Khalil Sabri,Célia Djilali,Guillaume-Alexandre Bilodeau,Nicolas Saunier,Wassim Bouachir
2024-10-30
Abstract:Urban traffic environments present unique challenges for object detection, particularly with the increasing presence of micromobility vehicles like e-scooters and bikes. To address this object detection problem, this work introduces an adapted detection model that combines the accuracy and speed of single-frame object detection with the richer features offered by video object detection frameworks. This is done by applying aggregated feature maps from consecutive frames processed through motion flow to the YOLOX architecture. This fusion brings a temporal perspective to YOLOX detection abilities, allowing for a better understanding of urban mobility patterns and substantially improving detection reliability. Tested on a custom dataset curated for urban micromobility scenarios, our model showcases substantial improvement over existing state-of-the-art methods, demonstrating the need to consider spatio-temporal information for detecting such small and thin objects. Our approach enhances detection in challenging conditions, including occlusions, ensuring temporal consistency, and effectively mitigating motion blur.
Computer Vision and Pattern Recognition
What problem does this paper attempt to address?
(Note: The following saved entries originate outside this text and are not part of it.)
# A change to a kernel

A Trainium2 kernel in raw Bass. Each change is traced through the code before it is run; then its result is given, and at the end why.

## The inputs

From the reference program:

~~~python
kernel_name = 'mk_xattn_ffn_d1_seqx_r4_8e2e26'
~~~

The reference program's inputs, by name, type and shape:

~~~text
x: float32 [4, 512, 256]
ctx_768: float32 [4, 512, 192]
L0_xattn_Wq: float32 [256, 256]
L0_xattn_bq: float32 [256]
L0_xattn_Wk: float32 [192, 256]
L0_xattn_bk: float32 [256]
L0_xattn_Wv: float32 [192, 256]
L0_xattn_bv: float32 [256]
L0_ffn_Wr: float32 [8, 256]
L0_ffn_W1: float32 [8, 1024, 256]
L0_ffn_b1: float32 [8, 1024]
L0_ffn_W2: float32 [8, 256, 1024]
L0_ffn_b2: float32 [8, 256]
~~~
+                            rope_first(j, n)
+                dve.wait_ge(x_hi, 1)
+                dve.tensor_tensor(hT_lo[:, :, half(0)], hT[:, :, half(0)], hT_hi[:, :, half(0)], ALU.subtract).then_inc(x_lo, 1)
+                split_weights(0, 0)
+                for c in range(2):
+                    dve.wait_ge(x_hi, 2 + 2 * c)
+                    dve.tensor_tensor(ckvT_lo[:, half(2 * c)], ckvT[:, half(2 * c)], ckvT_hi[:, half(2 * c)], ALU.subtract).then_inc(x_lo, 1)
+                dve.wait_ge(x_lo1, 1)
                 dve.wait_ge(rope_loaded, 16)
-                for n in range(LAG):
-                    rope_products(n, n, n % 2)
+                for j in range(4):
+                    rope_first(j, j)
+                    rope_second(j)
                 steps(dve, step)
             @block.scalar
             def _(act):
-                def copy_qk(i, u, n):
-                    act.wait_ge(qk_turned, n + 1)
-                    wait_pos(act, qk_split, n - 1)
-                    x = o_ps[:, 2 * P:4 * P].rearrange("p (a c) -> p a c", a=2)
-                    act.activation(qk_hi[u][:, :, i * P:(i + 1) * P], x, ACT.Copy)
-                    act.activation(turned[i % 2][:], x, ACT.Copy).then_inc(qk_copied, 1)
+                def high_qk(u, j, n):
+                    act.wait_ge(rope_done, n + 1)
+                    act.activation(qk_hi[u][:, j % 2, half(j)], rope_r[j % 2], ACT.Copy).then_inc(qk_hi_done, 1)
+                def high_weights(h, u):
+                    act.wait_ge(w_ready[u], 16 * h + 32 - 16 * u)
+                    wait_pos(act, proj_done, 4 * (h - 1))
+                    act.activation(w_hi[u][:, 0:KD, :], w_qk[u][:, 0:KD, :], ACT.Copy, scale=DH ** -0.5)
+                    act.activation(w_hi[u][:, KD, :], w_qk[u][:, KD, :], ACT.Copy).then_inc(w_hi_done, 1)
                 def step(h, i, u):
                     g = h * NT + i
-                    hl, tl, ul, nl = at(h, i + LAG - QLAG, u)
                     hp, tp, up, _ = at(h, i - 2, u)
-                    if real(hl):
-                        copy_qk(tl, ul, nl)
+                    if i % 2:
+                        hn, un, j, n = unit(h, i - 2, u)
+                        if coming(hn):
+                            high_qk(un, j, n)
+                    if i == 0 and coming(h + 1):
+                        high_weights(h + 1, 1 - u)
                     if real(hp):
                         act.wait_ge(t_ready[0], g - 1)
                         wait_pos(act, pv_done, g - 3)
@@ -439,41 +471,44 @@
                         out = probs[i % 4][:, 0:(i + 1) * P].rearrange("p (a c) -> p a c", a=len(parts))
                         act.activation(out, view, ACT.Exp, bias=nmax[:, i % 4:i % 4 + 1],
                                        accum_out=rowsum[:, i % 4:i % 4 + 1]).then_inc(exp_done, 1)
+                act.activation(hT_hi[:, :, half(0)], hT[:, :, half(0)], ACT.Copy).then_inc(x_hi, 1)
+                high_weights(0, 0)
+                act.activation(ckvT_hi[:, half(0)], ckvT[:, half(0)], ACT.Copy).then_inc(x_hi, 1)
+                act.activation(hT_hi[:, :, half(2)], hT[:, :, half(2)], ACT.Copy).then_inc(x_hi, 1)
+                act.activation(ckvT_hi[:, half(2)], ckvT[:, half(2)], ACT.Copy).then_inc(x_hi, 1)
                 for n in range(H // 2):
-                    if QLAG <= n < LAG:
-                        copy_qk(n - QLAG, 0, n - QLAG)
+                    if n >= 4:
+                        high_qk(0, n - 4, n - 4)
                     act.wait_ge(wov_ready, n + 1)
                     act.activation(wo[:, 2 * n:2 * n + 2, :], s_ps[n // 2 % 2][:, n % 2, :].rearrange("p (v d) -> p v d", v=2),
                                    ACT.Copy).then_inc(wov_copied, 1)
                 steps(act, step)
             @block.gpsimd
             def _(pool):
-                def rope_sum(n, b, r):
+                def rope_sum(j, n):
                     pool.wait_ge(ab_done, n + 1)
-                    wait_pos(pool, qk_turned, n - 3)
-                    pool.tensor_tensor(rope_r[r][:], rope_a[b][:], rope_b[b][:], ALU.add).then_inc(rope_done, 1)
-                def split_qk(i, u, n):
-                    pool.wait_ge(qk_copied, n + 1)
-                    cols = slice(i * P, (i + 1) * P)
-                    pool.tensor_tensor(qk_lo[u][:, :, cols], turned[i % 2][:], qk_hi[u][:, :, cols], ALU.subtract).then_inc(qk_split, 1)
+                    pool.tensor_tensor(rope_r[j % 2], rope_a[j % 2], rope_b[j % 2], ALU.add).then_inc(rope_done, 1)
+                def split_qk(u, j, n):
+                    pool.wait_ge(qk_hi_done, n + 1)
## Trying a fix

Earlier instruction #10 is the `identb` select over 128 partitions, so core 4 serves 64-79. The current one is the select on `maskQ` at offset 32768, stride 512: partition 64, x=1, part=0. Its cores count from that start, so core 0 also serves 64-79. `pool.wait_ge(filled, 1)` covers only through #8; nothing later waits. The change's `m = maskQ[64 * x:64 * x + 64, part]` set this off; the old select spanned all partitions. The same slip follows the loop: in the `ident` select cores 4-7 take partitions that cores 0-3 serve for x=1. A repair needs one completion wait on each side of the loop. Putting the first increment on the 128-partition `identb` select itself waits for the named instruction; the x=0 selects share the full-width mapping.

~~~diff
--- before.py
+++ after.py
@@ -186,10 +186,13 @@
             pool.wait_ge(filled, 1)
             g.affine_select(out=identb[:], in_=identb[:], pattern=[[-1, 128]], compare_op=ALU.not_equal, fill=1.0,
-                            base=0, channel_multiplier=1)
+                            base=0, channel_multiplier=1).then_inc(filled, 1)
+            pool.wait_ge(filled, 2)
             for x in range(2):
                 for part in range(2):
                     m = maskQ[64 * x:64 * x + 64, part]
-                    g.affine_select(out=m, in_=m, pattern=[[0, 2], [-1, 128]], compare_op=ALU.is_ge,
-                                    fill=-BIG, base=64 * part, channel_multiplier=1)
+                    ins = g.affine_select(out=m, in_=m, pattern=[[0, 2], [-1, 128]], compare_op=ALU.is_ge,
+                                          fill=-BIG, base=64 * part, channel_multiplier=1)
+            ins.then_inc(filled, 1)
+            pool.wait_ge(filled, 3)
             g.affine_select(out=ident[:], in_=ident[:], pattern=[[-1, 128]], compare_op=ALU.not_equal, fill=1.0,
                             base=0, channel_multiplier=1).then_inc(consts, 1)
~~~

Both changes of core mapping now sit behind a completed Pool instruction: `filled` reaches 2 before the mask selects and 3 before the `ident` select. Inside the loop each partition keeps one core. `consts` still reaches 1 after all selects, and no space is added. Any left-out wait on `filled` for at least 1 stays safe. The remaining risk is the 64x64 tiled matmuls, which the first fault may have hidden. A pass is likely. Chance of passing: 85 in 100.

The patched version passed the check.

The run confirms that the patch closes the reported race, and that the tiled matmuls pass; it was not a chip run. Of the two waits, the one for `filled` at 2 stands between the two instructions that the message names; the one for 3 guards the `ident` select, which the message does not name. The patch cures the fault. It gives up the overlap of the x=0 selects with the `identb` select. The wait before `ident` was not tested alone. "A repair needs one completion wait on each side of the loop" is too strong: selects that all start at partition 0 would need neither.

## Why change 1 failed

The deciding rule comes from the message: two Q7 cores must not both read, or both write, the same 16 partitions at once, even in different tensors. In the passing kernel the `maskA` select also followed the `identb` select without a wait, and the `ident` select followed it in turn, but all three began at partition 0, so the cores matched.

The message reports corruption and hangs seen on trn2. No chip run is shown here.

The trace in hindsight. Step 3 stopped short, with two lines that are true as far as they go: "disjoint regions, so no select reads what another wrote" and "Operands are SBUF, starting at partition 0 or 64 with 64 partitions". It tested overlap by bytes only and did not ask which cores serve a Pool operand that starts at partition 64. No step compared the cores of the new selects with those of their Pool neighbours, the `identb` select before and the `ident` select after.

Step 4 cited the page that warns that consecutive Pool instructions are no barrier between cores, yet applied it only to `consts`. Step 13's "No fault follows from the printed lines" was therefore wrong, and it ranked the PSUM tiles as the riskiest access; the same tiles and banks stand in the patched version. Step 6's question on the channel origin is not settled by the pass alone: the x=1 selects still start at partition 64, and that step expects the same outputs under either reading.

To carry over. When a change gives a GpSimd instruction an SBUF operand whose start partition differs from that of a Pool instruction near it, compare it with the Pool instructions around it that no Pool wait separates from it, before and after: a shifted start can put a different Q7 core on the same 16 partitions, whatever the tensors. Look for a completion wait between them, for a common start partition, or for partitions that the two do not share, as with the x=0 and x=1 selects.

The paper attempts to address the challenges of detecting small moving vehicles (such as electric scooters, bicycles, etc.) in urban traffic videos. Specifically, the paper focuses on the following aspects: 1. **Detection Accuracy**: Existing single-frame object detection methods face issues such as detection inconsistency, motion blur, and occlusion when dealing with small moving vehicles in urban traffic, leading to low detection accuracy. 2. **Temporal Consistency**: In videos, single-frame detection methods cannot maintain temporal continuity, which is particularly important in real-time monitoring and autonomous driving. 3. **Multi-class Detection**: Most existing research focuses on detecting a single type of vehicle, while this paper aims to develop a system capable of detecting multiple types of small moving vehicles simultaneously. To address these challenges, the paper proposes a new detection model called FGFA-YOLOX, which combines the speed and accuracy of single-frame detection with the temporal context information of video object detection, improving detection performance by aggregating feature maps from consecutive frames.